Marcia Donnerstein, Edward Donnerstein

Research output: Contribution to journalArticlepeer-review

6 Scopus citations

Abstract

An experiment employing 90 white male college students examined the influence of observing certain aggressive black-white interactions on subsequent interracial aggression. Before aggressing against a black target themselves, Ss were exposed to a white person aggressing against a black person using high, low, or unspecified electric shocks, and to the black person counteraggressing using one of the same three response patterns. Prior to statistical analysis, two orthogonal variates were identified: direct aggression and indirect aggression.
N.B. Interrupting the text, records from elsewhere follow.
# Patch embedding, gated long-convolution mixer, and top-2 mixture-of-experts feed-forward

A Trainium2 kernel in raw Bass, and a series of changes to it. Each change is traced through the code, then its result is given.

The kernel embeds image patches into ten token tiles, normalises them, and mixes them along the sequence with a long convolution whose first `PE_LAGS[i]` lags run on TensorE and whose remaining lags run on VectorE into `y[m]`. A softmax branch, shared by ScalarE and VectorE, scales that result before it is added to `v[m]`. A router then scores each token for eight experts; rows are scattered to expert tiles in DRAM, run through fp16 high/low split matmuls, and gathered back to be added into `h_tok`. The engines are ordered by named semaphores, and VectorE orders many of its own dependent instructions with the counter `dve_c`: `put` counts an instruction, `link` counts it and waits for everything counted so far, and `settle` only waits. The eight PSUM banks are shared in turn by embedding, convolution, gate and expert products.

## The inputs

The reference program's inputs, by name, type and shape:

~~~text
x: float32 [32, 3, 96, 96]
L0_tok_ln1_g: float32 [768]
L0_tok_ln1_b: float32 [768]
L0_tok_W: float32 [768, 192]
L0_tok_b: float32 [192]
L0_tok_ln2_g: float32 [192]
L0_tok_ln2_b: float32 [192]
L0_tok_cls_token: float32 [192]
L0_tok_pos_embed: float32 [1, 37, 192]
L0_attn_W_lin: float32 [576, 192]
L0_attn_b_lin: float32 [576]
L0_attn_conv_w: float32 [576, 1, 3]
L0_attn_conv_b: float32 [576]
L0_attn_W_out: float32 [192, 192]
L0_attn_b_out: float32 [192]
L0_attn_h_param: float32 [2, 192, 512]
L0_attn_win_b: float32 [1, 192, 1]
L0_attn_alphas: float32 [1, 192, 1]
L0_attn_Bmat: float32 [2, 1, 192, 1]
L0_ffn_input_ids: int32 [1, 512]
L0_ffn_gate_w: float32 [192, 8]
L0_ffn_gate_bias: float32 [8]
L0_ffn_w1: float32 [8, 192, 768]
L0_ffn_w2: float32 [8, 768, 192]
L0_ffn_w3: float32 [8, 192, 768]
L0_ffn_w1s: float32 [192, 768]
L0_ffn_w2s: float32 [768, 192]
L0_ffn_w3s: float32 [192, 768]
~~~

It was found that less direct aggression was delivered to a black target when Ss witnessed a white person delivering low level shocks to a black than when Ss witnessed unspecified white behavior. Except for a decrement in direct aggression produced when Ss viewed unspecified shocking by a white and low shocking by a black, Ss' aggression was not influenced by black counteraggression. Results are discussed in terms of the usefulness of observational experience in modifying interracial aggression.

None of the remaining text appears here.